Accennai ad un tiepido sorriso e imitai un gesto militare : "Agli ordini, capitano!"
Mia madre uscì poco dopo dalla mia stanza, lasciandomi il tempo per prepararmi da sola, ma io giurai di averla sentita soffocare le lacrime, appoggiata al muro fuori la porta.

Diedi un'occhiata veloce allo specchio che rifletteva la mia figura. Scrutai con eccessiva attenzione il vestito che fasciava il mio corpo.
Quell'abito che mi era piaciuto dalla prima volta che l'avevo visto, ma che su di me faceva un effetto completamente diverso.
Forse dipendeva solo da me e dal mio non sapermi accettare completamente. Perché le mie gambe, quelle gambe brutte e tozze, erano troppo scoperte e non le sopportavo. Ormai, però, era troppo tardi per tirarsi indietro.
Avevo deciso di puntare sul makeup, con un trucco sobrio e naturale ma che facesse risultare i miei lineamenti. Nel contesto il mio viso era soddisfacente e mi appuntai mentalmente che se l'avessi incontrato, avrei dovuto sperare che lui non guardasse oltre la mia faccia.
Tirai un lungo sospiro, indossai la giacca che si abbinava all'abito e infilai la borsa a tracolla, lasciandola penzolare dalla spalla.
Le mie scarpe ticchettarono mentre scendevo le scale. Ne avevo scelto un paio basse e dal tacco quadrato. Non indossavo mai tacchi, non osavo immaginare quanta tortura avrei dovuto sopportare con un paio alto.
La sala era invasa dal gustoso profumo di pollo e patate al forno. I miei genitori si apprestavano a gustarsi la cenetta da soli. Me li immaginavo comportarsi come due ragazzini innamorati, alla nostra assenza: un po' di intimità se la meritavano anche loro.
Li raggiunsi in cucina, dove mio padre non si astenne dal farmi notare il suo disappunto.
"Anita, ma non è troppo corto quel vestito?"
In verità mi arrivava appena sopra il ginocchio e non c'era niente che non andasse, ma lui, come tutti i padri che si rispettino, era un grande brontolone.
"Papà..."mi limitai a dirgli, roteando gli occhi al cielo.
Mia madre intervenne in mia difesa, appoggiando le mani sulle mie spalle. "Alfonso, lasciala stare, Anita sta bene così".
Mio padre dischiuse le labbra, pronto a replicare, ma un clacson da fuori mi fece sobbalzare.
"È arrivata Lottie, devo andare!" esclamai,frettolosa.
Ed ero pronta ad uscire se mio padre non mi avesse richiamata.
"Anita, non lo dai un bacio a papà?" mi domandò, con la voce più dolce.
Mi venne da sorridere alle sue parole e mi avvicinai per potergli baciare la guancia. Il suo profumo al pino silvestre mi invase le narici e il contatto con la barba  ispida mi provocò il solletico e glielo feci notare, come sempre.
"Papà, fatti la barba!" ammisi, ridendo.
Lanciai un ultimo sguardo a mamma che divertita osservava la scena.

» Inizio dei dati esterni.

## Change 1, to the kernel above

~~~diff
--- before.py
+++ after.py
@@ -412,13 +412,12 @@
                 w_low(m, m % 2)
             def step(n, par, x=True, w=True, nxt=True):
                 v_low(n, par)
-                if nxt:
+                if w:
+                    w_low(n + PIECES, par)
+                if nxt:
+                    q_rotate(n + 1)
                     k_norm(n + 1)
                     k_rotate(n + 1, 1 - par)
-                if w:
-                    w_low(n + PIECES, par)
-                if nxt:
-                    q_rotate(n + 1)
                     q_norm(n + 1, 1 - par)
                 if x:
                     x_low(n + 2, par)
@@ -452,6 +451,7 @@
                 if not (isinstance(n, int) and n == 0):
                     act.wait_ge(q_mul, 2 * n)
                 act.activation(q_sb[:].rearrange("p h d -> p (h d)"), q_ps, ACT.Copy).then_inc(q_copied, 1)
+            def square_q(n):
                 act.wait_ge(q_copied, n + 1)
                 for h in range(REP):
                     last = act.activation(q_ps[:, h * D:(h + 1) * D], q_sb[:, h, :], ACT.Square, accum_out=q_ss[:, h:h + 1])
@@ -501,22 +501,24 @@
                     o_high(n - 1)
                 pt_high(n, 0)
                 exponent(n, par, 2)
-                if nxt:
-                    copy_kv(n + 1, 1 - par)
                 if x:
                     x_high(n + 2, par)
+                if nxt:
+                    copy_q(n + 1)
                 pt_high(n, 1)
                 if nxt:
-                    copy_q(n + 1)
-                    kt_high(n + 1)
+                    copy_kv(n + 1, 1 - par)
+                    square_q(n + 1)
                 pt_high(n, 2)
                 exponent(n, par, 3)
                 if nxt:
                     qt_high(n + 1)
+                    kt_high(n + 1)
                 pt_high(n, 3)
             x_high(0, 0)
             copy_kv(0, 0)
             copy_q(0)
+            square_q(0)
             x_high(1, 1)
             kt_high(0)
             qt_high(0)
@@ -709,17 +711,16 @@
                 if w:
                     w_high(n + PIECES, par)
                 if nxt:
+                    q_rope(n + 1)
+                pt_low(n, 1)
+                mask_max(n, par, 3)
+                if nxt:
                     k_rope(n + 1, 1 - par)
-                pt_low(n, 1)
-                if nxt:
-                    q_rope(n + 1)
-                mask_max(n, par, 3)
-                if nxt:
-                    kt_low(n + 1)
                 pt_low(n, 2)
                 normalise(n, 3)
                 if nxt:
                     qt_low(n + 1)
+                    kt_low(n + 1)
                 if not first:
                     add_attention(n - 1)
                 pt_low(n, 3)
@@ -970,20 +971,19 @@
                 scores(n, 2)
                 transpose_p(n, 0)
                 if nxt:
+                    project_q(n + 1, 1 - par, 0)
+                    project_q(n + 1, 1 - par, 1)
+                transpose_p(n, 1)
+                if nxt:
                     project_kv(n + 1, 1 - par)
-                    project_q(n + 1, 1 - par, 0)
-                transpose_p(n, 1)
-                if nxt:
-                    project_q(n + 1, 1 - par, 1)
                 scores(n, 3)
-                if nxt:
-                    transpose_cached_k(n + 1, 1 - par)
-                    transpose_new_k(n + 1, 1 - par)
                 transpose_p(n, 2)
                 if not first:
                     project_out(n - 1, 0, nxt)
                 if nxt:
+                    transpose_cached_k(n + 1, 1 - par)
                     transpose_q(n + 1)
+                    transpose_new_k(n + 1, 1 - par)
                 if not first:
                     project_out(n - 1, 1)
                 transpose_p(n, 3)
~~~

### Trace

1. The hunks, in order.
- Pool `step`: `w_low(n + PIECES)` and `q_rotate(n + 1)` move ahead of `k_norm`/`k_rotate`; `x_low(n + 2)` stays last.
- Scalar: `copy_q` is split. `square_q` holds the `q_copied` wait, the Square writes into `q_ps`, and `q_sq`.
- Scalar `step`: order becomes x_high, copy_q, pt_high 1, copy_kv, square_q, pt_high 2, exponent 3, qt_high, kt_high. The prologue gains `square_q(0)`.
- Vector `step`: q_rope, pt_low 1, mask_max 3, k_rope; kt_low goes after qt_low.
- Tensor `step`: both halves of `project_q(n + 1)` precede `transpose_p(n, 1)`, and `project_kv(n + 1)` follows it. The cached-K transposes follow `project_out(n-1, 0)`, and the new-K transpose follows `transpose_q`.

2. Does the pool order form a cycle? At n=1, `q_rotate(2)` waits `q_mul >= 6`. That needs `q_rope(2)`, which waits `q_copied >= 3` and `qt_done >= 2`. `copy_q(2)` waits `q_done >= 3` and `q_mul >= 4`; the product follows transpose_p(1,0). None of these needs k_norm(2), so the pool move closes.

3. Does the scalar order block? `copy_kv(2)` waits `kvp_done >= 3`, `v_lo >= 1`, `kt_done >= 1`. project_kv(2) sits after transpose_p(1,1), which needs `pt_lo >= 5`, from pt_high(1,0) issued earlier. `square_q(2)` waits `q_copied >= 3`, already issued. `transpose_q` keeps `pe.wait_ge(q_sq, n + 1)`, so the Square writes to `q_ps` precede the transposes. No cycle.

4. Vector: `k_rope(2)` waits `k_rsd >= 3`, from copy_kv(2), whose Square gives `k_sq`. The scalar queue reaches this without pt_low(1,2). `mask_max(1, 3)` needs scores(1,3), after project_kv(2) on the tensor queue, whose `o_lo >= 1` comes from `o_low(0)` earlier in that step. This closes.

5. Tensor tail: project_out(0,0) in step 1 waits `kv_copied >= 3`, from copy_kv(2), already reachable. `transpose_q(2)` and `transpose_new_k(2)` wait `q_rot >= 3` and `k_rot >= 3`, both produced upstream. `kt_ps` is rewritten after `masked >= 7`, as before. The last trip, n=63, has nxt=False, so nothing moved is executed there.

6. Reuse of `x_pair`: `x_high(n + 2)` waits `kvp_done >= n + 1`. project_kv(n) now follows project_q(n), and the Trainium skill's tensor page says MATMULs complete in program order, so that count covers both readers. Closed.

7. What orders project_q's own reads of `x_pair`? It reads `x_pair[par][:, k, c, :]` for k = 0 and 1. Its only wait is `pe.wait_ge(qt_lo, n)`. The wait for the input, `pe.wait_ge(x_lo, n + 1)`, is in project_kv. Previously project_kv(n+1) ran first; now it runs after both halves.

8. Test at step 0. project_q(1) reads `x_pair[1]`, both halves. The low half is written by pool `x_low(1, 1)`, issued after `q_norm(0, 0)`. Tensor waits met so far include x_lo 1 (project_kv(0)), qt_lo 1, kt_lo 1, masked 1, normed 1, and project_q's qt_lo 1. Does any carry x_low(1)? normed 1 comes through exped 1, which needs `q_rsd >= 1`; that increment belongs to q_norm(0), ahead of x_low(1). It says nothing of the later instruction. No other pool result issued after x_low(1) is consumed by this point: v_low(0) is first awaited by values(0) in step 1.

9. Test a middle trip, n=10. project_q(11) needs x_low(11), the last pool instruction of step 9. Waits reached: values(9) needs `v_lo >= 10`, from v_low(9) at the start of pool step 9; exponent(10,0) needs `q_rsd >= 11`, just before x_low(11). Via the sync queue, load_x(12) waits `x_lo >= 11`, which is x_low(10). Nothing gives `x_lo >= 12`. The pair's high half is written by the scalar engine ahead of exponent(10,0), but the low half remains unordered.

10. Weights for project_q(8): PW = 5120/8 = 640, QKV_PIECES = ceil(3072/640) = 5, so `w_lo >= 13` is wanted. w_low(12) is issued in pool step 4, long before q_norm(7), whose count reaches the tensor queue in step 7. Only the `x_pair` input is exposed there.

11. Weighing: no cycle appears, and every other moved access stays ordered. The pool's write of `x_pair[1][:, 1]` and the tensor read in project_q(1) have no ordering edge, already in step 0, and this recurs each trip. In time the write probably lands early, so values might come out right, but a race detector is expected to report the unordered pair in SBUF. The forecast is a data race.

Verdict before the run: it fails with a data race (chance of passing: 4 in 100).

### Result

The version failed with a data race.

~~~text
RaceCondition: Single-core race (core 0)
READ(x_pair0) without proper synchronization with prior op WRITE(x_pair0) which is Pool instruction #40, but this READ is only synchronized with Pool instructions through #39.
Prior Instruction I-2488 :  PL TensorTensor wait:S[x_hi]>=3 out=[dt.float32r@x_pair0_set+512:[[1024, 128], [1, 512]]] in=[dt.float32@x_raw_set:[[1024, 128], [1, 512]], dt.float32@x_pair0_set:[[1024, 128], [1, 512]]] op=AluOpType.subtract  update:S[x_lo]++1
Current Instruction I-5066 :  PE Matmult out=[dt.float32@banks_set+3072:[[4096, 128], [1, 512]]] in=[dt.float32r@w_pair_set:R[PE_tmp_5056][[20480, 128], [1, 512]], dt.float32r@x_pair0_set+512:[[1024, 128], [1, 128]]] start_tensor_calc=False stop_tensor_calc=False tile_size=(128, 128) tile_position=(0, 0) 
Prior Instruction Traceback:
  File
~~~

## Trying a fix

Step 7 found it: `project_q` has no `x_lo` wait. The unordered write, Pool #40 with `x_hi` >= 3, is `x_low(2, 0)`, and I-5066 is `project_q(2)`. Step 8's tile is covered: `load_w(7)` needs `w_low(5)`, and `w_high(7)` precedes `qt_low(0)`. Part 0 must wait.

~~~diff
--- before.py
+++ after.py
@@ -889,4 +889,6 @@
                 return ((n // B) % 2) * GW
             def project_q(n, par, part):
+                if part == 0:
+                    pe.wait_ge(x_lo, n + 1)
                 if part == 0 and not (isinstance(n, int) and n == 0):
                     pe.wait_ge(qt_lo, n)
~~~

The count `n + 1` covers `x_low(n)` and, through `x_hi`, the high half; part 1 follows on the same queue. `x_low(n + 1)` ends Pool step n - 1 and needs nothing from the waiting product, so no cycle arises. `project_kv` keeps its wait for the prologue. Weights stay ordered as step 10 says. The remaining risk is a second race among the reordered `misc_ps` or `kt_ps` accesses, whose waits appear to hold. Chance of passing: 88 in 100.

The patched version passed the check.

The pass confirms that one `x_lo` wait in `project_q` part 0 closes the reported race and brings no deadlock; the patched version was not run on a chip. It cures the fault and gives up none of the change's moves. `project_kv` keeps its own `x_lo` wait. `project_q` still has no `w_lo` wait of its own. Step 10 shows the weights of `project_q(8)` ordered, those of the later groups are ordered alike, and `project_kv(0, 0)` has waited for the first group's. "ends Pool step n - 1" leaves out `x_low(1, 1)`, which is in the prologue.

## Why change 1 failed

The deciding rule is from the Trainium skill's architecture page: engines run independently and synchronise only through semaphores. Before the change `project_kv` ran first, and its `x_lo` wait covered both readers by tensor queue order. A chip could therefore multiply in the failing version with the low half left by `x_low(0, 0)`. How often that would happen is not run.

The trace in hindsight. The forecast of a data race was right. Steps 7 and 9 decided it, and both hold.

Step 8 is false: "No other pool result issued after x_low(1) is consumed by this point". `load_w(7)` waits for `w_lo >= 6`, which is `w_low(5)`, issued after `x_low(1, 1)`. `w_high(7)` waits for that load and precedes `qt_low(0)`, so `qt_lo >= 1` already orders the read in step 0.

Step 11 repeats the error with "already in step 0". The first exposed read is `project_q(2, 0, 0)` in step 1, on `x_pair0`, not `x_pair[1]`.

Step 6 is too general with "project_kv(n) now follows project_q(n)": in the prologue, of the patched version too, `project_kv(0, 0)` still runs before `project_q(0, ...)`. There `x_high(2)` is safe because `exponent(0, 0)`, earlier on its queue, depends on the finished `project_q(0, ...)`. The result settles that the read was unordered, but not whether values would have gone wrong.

"Ciao!" urlai in corridoio prima di uscire di casa.

L'automobile del fratello di Lottie era parcheggiata poco più in là e mi apprestai a raggiungerla. Salutai le mie amiche nei sedili posteriori e Carlotta seduta al fianco di suo fratello.
Cantammo per tutto il tempo le canzoni che passavano alla radio, Simone che si lamentava di aver accettato di accompagnare delle adolescenti scatenate come noi.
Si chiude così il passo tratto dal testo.